The $8,000 first time home buyer tax credit, passed in February 2009, has been extended through April 30th, 2010 as part of The Worker, Homeownership and Business Assistance Act. By most accounts, the first time buyer credit has achieved its goal of spurring homes sales ammong those buyers who did not currently own a home. In fact, according to the National Association of REALTORS® Profile of Home Buyers and Sellers, first time home buyers have accounted for 47 percent of all homes sales this year. That number is up from 41 percent last year and represents the highest percentage of overall homes sales since 1981 (44 percent). Additionally, the home buyer tax credit has been expanded to also provide incentive to move-up or repeat bome buyers.

So, what do you need to know about the home buyer tax credits? We'll attempt to sort through the headlines and get to the basics with a little Q&A:
Q: How are the tax credits calculated?
A: Both tax credits are calculated as 10% of the purchase price. The first time buyer credit cannot exceed $8,000 while the repeat buyer credit is capped at $6,500.
Q: What type of purchase is eligible?
A: To qualify for either tax credit, the purchased home must be used as the primary residence of the buyer. Purchases between family members are not eligible. Additionally, repeat buyer purchases need not exceed the purchase price/estimated value of their current residence to qualify for the tax credit.

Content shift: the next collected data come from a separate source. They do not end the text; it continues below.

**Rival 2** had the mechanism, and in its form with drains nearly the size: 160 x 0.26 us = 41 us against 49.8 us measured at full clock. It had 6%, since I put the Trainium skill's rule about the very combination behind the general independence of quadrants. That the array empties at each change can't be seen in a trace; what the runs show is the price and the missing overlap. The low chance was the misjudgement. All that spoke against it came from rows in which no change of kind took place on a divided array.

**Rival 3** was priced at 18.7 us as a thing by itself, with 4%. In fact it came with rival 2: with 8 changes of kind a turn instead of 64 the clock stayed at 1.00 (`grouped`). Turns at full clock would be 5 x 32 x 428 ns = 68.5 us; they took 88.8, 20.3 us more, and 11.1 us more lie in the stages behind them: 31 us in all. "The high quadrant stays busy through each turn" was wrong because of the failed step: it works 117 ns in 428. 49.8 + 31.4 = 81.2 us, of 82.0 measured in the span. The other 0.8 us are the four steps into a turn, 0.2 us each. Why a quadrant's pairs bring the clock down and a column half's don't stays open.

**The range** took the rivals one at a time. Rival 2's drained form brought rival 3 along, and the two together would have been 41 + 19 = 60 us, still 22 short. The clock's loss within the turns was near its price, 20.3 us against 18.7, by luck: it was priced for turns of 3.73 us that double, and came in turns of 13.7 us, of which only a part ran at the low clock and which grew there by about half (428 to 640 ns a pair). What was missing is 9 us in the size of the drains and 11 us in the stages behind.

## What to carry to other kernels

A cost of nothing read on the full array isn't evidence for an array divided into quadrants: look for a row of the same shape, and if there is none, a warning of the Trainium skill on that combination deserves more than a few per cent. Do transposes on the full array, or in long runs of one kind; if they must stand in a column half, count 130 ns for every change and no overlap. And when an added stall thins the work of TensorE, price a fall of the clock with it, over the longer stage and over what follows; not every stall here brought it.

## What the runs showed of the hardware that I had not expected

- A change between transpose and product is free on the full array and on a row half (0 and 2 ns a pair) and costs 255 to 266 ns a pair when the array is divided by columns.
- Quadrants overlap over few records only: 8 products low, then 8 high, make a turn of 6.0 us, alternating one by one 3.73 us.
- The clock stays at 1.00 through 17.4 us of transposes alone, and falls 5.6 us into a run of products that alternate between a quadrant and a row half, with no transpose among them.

Q: Who qualifies for the tax credits?
A: Any person who has not owned a home during the 3 years prior to the date of purchase can qualify for the first time home buyer credit. For the purposes of the current homeowner tax credit, repeat buyers are defined as anyone who has owned and resided in the same property for at least 5 consecutive years during the previous 8 years leading up to purchase.
Q: Are there income limitations on the tax credit?
A: Both home buyer tax credits are available, in full, for single taxpayers with modified adjusted gross income (MAGI) of $125,000 or less and $225,000 for married taxpayers filing jointly. Above these levels, the tax credits phase out proportionally over a span of $20,000. For example, a single taxpayer with MAGI of $145,000 or more would not be eligible for the tax credit, but a MAGI of $130,000 would qualify a single taxpayer for a reduced credit.
Q: The income limitation is higher now than the previous version of the first time home buyer credit. Are these new limits retroactive?
A: Unfortunately, the income limitations are not retroactive for first time home buyers. Any home purchase made between January 1, 2009 and November 6, 2009 will retain the original income limitations, which were $75,000 for single taxpayers and $150,000 for joint filers.
Q: My modified adjusted gross income is higher than the limit but within the phaseout range. How can I estimate my tax credit?
A: In this case, you would divide your overage by the phase out range ($20,000), subtract that from 1 and then multiply by the full tax credit amount. Sounds simple enough, right?
Ok, maybe not. So, let's look at an example:
Jack is a first time home buyer with modified adjusted gross income of $130,000, or $5,000 over the income limitation of $125,000 for single taxpayers. Jack would take his $5,000 overage and divide it by the overage limit of $20,000, resulting in 0.25. Next, he would need to subtract his result from 1, giving him 0.75. Finally, Jack would then multiply the max home buyer tax credit ($8,000 due to his status as a first time buyer) by 0.75. Now we can estimate that Jack's tax credit would equal $6,000.
Q: This all sounds great, but how do I claim the tax credit?
A: The tax credits will be claimed as part of your normal federal income tax return. A copy of your HUD-1 settlement statement will need to be provided with your return, along with IRS Form 5405.
Q: I'm ready to take advantage of one of these credits, what's next?
A: Remember that buying a home is a major life decision. Both of these home buyer tax credits are wonderful incentives, but you'll need to determine if your current financial situation is conducive to making a home purchase. It is important that each individal/family evaluate their unique circumstances. Also, consult with your tax advisor to ensure that you qualify for the credit and when completing your tax return should you make a home purchase.
Once you've made those determinations, you should consult a REALTOR® and start searching homes for sale in your area to find the home that's right for you! Good luck!